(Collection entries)

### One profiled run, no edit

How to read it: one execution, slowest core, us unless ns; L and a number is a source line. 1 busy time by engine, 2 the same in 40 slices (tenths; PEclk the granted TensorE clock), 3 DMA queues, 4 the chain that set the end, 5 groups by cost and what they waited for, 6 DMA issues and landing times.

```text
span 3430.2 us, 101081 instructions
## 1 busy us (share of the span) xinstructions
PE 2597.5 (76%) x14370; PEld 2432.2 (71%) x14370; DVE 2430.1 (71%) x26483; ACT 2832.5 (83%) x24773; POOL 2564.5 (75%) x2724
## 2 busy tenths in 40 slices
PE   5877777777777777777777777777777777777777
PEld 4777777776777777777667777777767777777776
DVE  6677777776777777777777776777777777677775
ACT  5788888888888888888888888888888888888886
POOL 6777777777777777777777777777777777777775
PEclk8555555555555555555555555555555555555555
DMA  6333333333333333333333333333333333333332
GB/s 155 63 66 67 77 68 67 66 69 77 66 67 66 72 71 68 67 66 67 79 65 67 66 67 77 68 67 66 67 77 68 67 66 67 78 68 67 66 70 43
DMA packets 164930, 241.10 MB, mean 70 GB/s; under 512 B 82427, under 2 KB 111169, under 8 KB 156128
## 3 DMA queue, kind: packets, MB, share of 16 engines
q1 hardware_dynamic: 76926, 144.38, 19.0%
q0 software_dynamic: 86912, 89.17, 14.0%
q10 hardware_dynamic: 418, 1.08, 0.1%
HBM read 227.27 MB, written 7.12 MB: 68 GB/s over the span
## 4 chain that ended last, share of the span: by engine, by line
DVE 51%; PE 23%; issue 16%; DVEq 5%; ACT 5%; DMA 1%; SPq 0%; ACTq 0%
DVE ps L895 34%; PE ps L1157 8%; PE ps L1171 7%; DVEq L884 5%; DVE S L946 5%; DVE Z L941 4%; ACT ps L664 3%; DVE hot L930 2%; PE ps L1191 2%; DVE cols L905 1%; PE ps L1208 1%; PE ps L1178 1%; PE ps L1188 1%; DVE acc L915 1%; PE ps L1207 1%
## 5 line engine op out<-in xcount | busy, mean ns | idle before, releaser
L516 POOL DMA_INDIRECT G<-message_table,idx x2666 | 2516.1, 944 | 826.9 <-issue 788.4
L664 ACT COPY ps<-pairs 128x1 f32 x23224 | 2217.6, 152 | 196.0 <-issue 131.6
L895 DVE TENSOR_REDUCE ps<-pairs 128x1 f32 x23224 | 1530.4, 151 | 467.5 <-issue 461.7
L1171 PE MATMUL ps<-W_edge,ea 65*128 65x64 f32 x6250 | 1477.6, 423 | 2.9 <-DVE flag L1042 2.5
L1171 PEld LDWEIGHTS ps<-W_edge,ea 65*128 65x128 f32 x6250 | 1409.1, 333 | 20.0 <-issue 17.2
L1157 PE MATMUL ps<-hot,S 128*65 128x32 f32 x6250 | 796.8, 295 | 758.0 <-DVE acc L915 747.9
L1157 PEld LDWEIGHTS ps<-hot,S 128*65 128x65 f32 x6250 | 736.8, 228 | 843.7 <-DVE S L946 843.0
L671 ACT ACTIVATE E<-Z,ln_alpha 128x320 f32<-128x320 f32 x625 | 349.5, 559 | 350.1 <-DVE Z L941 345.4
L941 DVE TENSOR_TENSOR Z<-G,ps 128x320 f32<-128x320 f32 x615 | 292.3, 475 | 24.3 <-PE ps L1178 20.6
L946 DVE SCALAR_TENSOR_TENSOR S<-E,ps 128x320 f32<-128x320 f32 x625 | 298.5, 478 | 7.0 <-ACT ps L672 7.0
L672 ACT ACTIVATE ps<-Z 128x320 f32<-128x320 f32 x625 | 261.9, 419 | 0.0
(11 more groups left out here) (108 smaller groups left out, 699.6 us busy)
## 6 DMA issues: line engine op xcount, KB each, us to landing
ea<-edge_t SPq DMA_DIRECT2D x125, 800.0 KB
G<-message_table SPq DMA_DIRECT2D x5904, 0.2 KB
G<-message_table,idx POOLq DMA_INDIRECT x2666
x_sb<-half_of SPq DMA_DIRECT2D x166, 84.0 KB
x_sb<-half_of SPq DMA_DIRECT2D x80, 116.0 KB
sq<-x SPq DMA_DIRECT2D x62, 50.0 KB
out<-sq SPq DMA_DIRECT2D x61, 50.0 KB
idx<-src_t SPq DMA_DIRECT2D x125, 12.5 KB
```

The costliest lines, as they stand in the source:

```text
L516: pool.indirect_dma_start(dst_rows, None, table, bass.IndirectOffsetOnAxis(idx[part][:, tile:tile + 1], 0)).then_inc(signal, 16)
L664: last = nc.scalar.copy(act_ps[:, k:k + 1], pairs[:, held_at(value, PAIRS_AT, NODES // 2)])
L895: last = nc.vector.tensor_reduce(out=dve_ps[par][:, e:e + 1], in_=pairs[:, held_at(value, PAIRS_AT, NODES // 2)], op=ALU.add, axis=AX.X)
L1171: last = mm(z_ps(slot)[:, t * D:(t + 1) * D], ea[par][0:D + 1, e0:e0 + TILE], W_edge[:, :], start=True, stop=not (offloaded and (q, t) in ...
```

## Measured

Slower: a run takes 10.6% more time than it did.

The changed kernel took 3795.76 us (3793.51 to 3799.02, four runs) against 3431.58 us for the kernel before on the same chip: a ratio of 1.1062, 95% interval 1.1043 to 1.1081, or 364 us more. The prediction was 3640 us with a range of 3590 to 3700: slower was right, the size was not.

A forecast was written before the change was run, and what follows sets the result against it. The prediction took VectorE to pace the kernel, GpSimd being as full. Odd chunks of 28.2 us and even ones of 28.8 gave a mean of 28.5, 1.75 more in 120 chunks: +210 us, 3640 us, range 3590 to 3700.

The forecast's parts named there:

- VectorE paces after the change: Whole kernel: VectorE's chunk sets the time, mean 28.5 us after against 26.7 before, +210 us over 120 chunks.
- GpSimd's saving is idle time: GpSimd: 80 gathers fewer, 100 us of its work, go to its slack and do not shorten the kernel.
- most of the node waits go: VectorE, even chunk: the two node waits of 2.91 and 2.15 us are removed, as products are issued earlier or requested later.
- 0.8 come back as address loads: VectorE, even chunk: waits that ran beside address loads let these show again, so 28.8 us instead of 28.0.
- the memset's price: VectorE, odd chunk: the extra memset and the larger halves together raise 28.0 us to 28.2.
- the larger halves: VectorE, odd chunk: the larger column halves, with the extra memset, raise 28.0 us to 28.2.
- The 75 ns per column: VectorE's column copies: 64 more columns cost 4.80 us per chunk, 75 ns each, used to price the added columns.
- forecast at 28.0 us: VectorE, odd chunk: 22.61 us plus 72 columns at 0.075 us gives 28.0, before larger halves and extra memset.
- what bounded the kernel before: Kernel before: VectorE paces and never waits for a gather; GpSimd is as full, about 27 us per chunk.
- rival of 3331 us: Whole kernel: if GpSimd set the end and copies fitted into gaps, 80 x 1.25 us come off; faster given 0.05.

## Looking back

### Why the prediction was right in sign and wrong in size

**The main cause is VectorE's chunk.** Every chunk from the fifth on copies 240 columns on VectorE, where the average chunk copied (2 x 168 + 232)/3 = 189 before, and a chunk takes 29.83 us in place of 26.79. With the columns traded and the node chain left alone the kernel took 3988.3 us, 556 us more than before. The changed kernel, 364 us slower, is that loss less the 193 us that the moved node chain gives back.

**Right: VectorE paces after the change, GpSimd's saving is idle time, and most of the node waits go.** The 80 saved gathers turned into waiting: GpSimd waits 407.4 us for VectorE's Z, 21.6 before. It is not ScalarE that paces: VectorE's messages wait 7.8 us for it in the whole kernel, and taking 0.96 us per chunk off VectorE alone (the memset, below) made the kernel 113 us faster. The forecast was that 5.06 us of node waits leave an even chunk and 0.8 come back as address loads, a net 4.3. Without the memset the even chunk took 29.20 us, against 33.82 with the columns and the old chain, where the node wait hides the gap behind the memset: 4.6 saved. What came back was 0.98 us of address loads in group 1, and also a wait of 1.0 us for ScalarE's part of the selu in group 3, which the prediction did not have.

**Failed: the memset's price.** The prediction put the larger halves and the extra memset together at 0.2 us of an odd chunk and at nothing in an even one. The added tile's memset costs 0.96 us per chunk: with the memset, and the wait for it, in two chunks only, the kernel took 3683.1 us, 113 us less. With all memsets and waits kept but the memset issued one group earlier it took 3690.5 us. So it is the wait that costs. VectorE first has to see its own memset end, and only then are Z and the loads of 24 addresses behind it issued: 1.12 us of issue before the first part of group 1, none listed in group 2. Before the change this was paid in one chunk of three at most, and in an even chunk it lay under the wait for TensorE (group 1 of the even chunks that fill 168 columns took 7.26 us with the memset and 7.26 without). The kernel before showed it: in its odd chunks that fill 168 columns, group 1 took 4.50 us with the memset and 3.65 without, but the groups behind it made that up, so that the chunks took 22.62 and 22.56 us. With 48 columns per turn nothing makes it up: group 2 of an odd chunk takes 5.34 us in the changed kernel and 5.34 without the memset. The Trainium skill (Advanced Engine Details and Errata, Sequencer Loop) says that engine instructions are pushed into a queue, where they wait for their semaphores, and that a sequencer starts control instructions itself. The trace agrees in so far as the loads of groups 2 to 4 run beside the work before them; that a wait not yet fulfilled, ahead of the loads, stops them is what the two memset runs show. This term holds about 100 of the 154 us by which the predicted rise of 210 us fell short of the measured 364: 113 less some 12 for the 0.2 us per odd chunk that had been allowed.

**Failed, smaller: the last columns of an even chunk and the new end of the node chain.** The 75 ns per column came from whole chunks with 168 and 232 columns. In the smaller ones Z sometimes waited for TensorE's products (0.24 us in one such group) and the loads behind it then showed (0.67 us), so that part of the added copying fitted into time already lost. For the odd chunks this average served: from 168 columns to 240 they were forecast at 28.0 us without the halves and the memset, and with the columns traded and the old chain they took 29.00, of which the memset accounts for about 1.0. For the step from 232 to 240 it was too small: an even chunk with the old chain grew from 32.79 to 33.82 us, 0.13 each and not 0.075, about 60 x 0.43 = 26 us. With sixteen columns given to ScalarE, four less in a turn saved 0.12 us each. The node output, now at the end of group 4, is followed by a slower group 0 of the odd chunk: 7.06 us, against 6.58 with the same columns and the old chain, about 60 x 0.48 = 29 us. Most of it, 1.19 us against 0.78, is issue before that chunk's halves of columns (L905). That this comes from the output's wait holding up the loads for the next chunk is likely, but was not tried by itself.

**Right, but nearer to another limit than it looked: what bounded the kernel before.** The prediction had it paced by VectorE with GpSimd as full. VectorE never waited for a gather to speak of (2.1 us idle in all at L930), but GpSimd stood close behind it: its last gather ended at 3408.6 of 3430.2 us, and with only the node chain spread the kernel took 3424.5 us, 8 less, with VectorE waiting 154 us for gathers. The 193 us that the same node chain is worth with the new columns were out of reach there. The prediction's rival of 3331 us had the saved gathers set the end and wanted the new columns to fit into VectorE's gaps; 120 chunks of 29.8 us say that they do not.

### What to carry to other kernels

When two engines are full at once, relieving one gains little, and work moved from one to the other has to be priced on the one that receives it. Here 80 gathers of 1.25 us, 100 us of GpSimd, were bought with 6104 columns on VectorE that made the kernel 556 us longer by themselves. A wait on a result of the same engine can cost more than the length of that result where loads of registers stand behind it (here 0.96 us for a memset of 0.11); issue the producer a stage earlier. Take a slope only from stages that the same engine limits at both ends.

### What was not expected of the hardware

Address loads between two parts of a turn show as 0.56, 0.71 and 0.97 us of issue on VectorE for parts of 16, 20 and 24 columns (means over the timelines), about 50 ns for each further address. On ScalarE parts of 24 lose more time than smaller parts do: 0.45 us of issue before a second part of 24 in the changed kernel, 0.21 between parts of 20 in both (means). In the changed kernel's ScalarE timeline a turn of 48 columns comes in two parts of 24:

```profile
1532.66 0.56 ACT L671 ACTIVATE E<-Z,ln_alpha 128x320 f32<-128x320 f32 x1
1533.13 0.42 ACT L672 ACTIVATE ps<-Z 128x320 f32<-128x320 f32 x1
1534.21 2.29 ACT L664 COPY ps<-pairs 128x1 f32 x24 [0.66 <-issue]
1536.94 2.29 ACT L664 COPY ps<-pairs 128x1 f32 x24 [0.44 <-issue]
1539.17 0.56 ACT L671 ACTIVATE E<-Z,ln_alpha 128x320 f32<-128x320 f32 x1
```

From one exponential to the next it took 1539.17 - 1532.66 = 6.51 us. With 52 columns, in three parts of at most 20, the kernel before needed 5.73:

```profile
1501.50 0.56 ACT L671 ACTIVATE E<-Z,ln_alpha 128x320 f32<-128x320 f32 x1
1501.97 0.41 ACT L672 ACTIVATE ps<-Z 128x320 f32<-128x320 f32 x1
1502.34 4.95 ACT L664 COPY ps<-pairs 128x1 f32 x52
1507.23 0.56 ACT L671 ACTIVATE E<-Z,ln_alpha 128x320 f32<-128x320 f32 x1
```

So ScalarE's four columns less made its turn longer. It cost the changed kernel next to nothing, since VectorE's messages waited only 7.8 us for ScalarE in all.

* _REQUIRED WORK_: Search the entries for "PEld" and copy each matching line.

* _SOLUTION_:
PE 2597.5 (76%) x14370; PEld 2432.2 (71%) x14370; DVE 2430.1 (71%) x26483; ACT 2832.5 (83%) x24773; POOL 2564.5 (75%) x2724
PEld 4777777776777777777667777777767777777776
L1171 PEld LDWEIGHTS ps<-W_edge,ea 65*128 65x128 f32 x6250 | 1409.1, 333 | 20.0 <-issue 17.2
L1157 PEld LDWEIGHTS ps<-hot,S 128*65 128x65 f32 x6250 | 736.8, 228 | 843.7 <-DVE S L946 843.0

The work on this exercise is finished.